◆ ABOUT THIS EXERCISE ◆
Check every line below for the word "step" and copy each one that has it.

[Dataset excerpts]
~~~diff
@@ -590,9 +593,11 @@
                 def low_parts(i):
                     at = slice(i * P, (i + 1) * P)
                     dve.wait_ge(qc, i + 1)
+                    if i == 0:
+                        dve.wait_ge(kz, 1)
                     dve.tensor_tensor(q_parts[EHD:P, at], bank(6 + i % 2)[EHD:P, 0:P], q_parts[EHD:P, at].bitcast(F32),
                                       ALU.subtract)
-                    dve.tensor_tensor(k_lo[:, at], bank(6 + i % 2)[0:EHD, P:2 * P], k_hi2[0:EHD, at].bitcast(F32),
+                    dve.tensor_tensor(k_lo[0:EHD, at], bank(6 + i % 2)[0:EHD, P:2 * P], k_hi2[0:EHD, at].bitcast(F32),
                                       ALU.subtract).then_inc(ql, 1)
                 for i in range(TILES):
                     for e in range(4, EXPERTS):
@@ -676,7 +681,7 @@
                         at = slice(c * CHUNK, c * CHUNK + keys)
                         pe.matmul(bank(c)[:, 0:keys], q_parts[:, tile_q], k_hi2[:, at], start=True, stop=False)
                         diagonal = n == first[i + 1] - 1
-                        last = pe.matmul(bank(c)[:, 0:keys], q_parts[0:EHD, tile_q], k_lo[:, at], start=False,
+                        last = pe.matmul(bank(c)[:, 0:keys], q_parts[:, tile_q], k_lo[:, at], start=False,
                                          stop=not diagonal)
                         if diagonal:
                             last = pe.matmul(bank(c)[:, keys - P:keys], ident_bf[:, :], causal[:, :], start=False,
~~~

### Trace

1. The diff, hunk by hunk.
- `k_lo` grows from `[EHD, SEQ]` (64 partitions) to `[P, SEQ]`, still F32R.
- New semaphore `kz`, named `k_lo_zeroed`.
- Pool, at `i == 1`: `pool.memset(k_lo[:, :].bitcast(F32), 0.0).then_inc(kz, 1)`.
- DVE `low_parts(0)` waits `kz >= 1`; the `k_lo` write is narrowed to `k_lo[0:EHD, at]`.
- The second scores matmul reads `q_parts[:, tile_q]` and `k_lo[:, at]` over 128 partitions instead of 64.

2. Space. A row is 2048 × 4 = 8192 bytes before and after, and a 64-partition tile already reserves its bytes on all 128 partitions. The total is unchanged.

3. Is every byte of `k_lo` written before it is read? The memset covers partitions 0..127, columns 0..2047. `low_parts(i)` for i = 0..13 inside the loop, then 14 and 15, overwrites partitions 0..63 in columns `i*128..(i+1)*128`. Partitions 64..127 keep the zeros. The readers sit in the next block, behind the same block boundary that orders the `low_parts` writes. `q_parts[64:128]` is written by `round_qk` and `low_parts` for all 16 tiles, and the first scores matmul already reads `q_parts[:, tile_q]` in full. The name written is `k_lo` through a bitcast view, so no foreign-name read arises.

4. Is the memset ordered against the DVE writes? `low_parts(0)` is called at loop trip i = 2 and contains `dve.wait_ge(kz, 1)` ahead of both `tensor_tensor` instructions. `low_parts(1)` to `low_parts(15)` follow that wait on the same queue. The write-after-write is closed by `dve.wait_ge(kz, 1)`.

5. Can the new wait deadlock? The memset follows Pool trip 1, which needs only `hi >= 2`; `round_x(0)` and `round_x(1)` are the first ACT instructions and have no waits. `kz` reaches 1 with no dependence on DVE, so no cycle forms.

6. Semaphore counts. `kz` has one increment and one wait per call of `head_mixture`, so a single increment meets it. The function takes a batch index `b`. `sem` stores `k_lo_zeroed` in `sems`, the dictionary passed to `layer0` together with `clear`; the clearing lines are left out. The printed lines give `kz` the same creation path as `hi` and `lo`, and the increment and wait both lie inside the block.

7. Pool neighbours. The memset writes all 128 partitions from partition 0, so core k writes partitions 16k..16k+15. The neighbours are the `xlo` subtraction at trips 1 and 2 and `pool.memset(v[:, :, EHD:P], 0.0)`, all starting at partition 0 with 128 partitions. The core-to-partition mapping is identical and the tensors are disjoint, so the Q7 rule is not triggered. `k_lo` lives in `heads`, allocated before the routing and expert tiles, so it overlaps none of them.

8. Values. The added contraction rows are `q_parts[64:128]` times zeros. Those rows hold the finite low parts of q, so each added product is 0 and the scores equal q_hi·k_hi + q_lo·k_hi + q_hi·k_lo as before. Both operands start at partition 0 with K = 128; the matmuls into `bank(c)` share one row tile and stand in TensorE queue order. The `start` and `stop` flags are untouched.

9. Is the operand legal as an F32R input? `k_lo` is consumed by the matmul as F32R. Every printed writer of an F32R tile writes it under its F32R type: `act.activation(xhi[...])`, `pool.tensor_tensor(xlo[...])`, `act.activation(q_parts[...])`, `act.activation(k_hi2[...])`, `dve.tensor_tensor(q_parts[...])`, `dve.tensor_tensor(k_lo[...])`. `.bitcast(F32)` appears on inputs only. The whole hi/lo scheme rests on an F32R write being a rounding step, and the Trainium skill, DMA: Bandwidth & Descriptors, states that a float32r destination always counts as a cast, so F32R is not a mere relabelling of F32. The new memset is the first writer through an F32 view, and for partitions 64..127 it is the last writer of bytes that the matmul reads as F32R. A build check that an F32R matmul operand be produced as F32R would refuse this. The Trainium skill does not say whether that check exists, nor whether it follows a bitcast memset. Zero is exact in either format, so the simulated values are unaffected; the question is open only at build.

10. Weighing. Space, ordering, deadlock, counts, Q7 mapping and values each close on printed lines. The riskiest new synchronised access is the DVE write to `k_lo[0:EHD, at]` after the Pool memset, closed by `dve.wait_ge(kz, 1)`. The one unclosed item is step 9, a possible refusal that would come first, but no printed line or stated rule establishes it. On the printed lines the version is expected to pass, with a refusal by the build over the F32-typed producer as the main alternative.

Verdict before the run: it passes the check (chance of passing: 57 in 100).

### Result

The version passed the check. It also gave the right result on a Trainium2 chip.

◆ COMPLETED TASK ◆
9. Is the operand legal as an F32R input? `k_lo` is consumed by the matmul as F32R. Every printed writer of an F32R tile writes it under its F32R type: `act.activation(xhi[...])`, `pool.tensor_tensor(xlo[...])`, `act.activation(q_parts[...])`, `act.activation(k_hi2[...])`, `dve.tensor_tensor(q_parts[...])`, `dve.tensor_tensor(k_lo[...])`. `.bitcast(F32)` appears on inputs only. The whole hi/lo scheme rests on an F32R write being a rounding step, and the Trainium skill, DMA: Bandwidth & Descriptors, states that a float32r destination always counts as a cast, so F32R is not a mere relabelling of F32. The new memset is the first writer through an F32 view, and for partitions 64..127 it is the last writer of bytes that the matmul reads as F32R. A build check that an F32R matmul operand be produced as F32R would refuse this. The Trainium skill does not say whether that check exists, nor whether it follows a bitcast memset. Zero is exact in either format, so the simulated values are unaffected; the question is open only at build.
10. Weighing. Space, ordering, deadlock, counts, Q7 mapping and values each close on printed lines. The riskiest new synchronised access is the DVE write to `k_lo[0:EHD, at]` after the Pool memset, closed by `dve.wait_ge(kz, 1)`. The one unclosed item is step 9, a possible refusal that would come first, but no printed line or stated rule establishes it. On the printed lines the version is expected to pass, with a refusal by the build over the F32-typed producer as the main alternative.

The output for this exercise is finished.